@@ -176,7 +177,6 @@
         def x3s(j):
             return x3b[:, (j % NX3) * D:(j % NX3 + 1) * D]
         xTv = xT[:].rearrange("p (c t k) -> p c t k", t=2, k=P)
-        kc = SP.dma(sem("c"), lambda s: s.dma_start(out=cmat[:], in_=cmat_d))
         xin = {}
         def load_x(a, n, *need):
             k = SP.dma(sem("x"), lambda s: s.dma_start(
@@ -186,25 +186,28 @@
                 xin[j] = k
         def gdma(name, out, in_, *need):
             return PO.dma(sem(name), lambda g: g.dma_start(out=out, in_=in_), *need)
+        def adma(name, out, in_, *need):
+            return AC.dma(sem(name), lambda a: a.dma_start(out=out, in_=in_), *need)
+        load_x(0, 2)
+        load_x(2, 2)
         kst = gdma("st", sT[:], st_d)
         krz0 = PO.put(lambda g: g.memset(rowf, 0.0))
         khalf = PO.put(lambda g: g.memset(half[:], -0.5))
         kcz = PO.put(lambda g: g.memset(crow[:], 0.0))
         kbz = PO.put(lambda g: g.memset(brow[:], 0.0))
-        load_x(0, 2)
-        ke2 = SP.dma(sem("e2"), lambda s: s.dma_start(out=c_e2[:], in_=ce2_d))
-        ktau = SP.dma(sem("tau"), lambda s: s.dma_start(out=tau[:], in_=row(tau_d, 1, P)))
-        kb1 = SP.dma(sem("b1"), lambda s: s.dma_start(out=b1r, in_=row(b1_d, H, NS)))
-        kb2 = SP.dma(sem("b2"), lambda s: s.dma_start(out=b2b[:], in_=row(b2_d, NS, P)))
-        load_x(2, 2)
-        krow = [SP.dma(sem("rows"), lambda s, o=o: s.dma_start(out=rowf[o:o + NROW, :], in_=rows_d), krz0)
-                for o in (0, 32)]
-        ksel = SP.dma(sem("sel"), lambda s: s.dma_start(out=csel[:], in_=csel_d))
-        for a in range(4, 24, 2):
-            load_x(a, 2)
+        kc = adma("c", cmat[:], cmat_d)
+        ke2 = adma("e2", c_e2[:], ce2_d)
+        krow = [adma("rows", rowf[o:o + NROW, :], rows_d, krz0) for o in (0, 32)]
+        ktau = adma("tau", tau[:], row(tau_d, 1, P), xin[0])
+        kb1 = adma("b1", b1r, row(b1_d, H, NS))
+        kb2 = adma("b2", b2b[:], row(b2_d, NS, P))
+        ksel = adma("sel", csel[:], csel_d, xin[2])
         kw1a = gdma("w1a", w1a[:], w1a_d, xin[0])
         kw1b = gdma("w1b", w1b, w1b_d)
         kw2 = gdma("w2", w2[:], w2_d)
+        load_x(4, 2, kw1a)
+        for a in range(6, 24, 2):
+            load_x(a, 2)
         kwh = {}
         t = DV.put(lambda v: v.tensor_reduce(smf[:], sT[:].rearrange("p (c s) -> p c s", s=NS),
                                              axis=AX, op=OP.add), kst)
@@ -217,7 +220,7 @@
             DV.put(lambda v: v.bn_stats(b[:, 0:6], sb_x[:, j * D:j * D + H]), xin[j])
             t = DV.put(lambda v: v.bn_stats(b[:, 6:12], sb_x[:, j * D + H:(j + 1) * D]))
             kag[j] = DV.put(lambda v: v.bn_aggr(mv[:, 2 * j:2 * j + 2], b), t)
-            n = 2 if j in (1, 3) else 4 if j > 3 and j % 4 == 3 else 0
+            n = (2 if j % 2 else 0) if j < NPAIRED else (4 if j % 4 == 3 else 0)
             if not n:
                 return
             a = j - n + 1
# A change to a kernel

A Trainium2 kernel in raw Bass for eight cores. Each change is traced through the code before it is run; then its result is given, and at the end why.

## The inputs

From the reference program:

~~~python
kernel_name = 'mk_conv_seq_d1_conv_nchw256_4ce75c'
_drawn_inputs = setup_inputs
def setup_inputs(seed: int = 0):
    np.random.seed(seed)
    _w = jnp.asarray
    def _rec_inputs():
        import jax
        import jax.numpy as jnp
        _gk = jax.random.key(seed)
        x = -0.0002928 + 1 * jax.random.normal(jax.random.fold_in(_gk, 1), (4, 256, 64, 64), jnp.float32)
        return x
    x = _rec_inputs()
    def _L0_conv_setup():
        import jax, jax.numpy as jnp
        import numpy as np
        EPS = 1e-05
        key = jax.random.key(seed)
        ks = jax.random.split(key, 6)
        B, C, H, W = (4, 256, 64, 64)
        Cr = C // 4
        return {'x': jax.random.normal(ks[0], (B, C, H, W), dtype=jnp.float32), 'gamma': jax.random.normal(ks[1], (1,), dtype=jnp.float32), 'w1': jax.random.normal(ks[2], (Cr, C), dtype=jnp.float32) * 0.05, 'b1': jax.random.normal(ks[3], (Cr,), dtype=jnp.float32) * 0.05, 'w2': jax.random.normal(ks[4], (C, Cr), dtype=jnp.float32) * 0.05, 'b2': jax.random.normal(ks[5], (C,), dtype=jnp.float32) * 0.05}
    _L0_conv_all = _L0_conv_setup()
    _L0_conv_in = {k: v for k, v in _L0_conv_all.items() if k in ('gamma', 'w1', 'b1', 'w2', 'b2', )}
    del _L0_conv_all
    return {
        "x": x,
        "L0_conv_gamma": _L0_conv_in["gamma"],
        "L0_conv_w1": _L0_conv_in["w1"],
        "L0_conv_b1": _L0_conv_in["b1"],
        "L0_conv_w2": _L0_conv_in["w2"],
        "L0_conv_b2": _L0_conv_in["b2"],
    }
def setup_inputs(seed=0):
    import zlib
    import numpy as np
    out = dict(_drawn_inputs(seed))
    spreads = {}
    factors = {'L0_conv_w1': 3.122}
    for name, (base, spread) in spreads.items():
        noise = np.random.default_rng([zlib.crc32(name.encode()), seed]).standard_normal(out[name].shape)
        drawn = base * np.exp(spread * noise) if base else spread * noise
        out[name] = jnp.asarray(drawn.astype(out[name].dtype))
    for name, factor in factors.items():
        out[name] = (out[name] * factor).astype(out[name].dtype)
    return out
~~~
* * * * * * * * *
Restate the records above in full, keeping each line exactly as it stands.

@@ -176,7 +177,6 @@
         def x3s(j):
             return x3b[:, (j % NX3) * D:(j % NX3 + 1) * D]
         xTv = xT[:].rearrange("p (c t k) -> p c t k", t=2, k=P)
-        kc = SP.dma(sem("c"), lambda s: s.dma_start(out=cmat[:], in_=cmat_d))
         xin = {}
         def load_x(a, n, *need):
             k = SP.dma(sem("x"), lambda s: s.dma_start(
@@ -186,25 +186,28 @@
                 xin[j] = k
         def gdma(name, out, in_, *need):
             return PO.dma(sem(name), lambda g: g.dma_start(out=out, in_=in_), *need)
+        def adma(name, out, in_, *need):
+            return AC.dma(sem(name), lambda a: a.dma_start(out=out, in_=in_), *need)
+        load_x(0, 2)
+        load_x(2, 2)
         kst = gdma("st", sT[:], st_d)
         krz0 = PO.put(lambda g: g.memset(rowf, 0.0))
         khalf = PO.put(lambda g: g.memset(half[:], -0.5))
         kcz = PO.put(lambda g: g.memset(crow[:], 0.0))
         kbz = PO.put(lambda g: g.memset(brow[:], 0.0))
-        load_x(0, 2)
-        ke2 = SP.dma(sem("e2"), lambda s: s.dma_start(out=c_e2[:], in_=ce2_d))
-        ktau = SP.dma(sem("tau"), lambda s: s.dma_start(out=tau[:], in_=row(tau_d, 1, P)))
-        kb1 = SP.dma(sem("b1"), lambda s: s.dma_start(out=b1r, in_=row(b1_d, H, NS)))
-        kb2 = SP.dma(sem("b2"), lambda s: s.dma_start(out=b2b[:], in_=row(b2_d, NS, P)))
-        load_x(2, 2)
-        krow = [SP.dma(sem("rows"), lambda s, o=o: s.dma_start(out=rowf[o:o + NROW, :], in_=rows_d), krz0)
-                for o in (0, 32)]
-        ksel = SP.dma(sem("sel"), lambda s: s.dma_start(out=csel[:], in_=csel_d))
-        for a in range(4, 24, 2):
-            load_x(a, 2)
+        kc = adma("c", cmat[:], cmat_d)
+        ke2 = adma("e2", c_e2[:], ce2_d)
+        krow = [adma("rows", rowf[o:o + NROW, :], rows_d, krz0) for o in (0, 32)]
+        ktau = adma("tau", tau[:], row(tau_d, 1, P), xin[0])
+        kb1 = adma("b1", b1r, row(b1_d, H, NS))
+        kb2 = adma("b2", b2b[:], row(b2_d, NS, P))
+        ksel = adma("sel", csel[:], csel_d, xin[2])
         kw1a = gdma("w1a", w1a[:], w1a_d, xin[0])
         kw1b = gdma("w1b", w1b, w1b_d)
         kw2 = gdma("w2", w2[:], w2_d)
+        load_x(4, 2, kw1a)
+        for a in range(6, 24, 2):
+            load_x(a, 2)
         kwh = {}
         t = DV.put(lambda v: v.tensor_reduce(smf[:], sT[:].rearrange("p (c s) -> p c s", s=NS),
                                              axis=AX, op=OP.add), kst)
@@ -217,7 +220,7 @@
             DV.put(lambda v: v.bn_stats(b[:, 0:6], sb_x[:, j * D:j * D + H]), xin[j])
             t = DV.put(lambda v: v.bn_stats(b[:, 6:12], sb_x[:, j * D + H:(j + 1) * D]))
             kag[j] = DV.put(lambda v: v.bn_aggr(mv[:, 2 * j:2 * j + 2], b), t)
-            n = 2 if j in (1, 3) else 4 if j > 3 and j % 4 == 3 else 0
+            n = (2 if j % 2 else 0) if j < NPAIRED else (4 if j % 4 == 3 else 0)
             if not n:
                 return
             a = j - n + 1
# A change to a kernel

A Trainium2 kernel in raw Bass for eight cores. Each change is traced through the code before it is run; then its result is given, and at the end why.

## The inputs

From the reference program:

~~~python
kernel_name = 'mk_conv_seq_d1_conv_nchw256_4ce75c'
_drawn_inputs = setup_inputs
def setup_inputs(seed: int = 0):
    np.random.seed(seed)
    _w = jnp.asarray
    def _rec_inputs():
        import jax
        import jax.numpy as jnp
        _gk = jax.random.key(seed)
        x = -0.0002928 + 1 * jax.random.normal(jax.random.fold_in(_gk, 1), (4, 256, 64, 64), jnp.float32)
        return x
    x = _rec_inputs()
    def _L0_conv_setup():
        import jax, jax.numpy as jnp
        import numpy as np
        EPS = 1e-05
        key = jax.random.key(seed)
        ks = jax.random.split(key, 6)
        B, C, H, W = (4, 256, 64, 64)
        Cr = C // 4
        return {'x': jax.random.normal(ks[0], (B, C, H, W), dtype=jnp.float32), 'gamma': jax.random.normal(ks[1], (1,), dtype=jnp.float32), 'w1': jax.random.normal(ks[2], (Cr, C), dtype=jnp.float32) * 0.05, 'b1': jax.random.normal(ks[3], (Cr,), dtype=jnp.float32) * 0.05, 'w2': jax.random.normal(ks[4], (C, Cr), dtype=jnp.float32) * 0.05, 'b2': jax.random.normal(ks[5], (C,), dtype=jnp.float32) * 0.05}
    _L0_conv_all = _L0_conv_setup()
    _L0_conv_in = {k: v for k, v in _L0_conv_all.items() if k in ('gamma', 'w1', 'b1', 'w2', 'b2', )}
    del _L0_conv_all
    return {
        "x": x,
        "L0_conv_gamma": _L0_conv_in["gamma"],
        "L0_conv_w1": _L0_conv_in["w1"],
        "L0_conv_b1": _L0_conv_in["b1"],
        "L0_conv_w2": _L0_conv_in["w2"],
        "L0_conv_b2": _L0_conv_in["b2"],
    }
def setup_inputs(seed=0):
    import zlib
    import numpy as np
    out = dict(_drawn_inputs(seed))
    spreads = {}
    factors = {'L0_conv_w1': 3.122}
    for name, (base, spread) in spreads.items():
        noise = np.random.default_rng([zlib.crc32(name.encode()), seed]).standard_normal(out[name].shape)
        drawn = base * np.exp(spread * noise) if base else spread * noise
        out[name] = jnp.asarray(drawn.astype(out[name].dtype))
    for name, factor in factors.items():
        out[name] = (out[name] * factor).astype(out[name].dtype)
    return out
~~~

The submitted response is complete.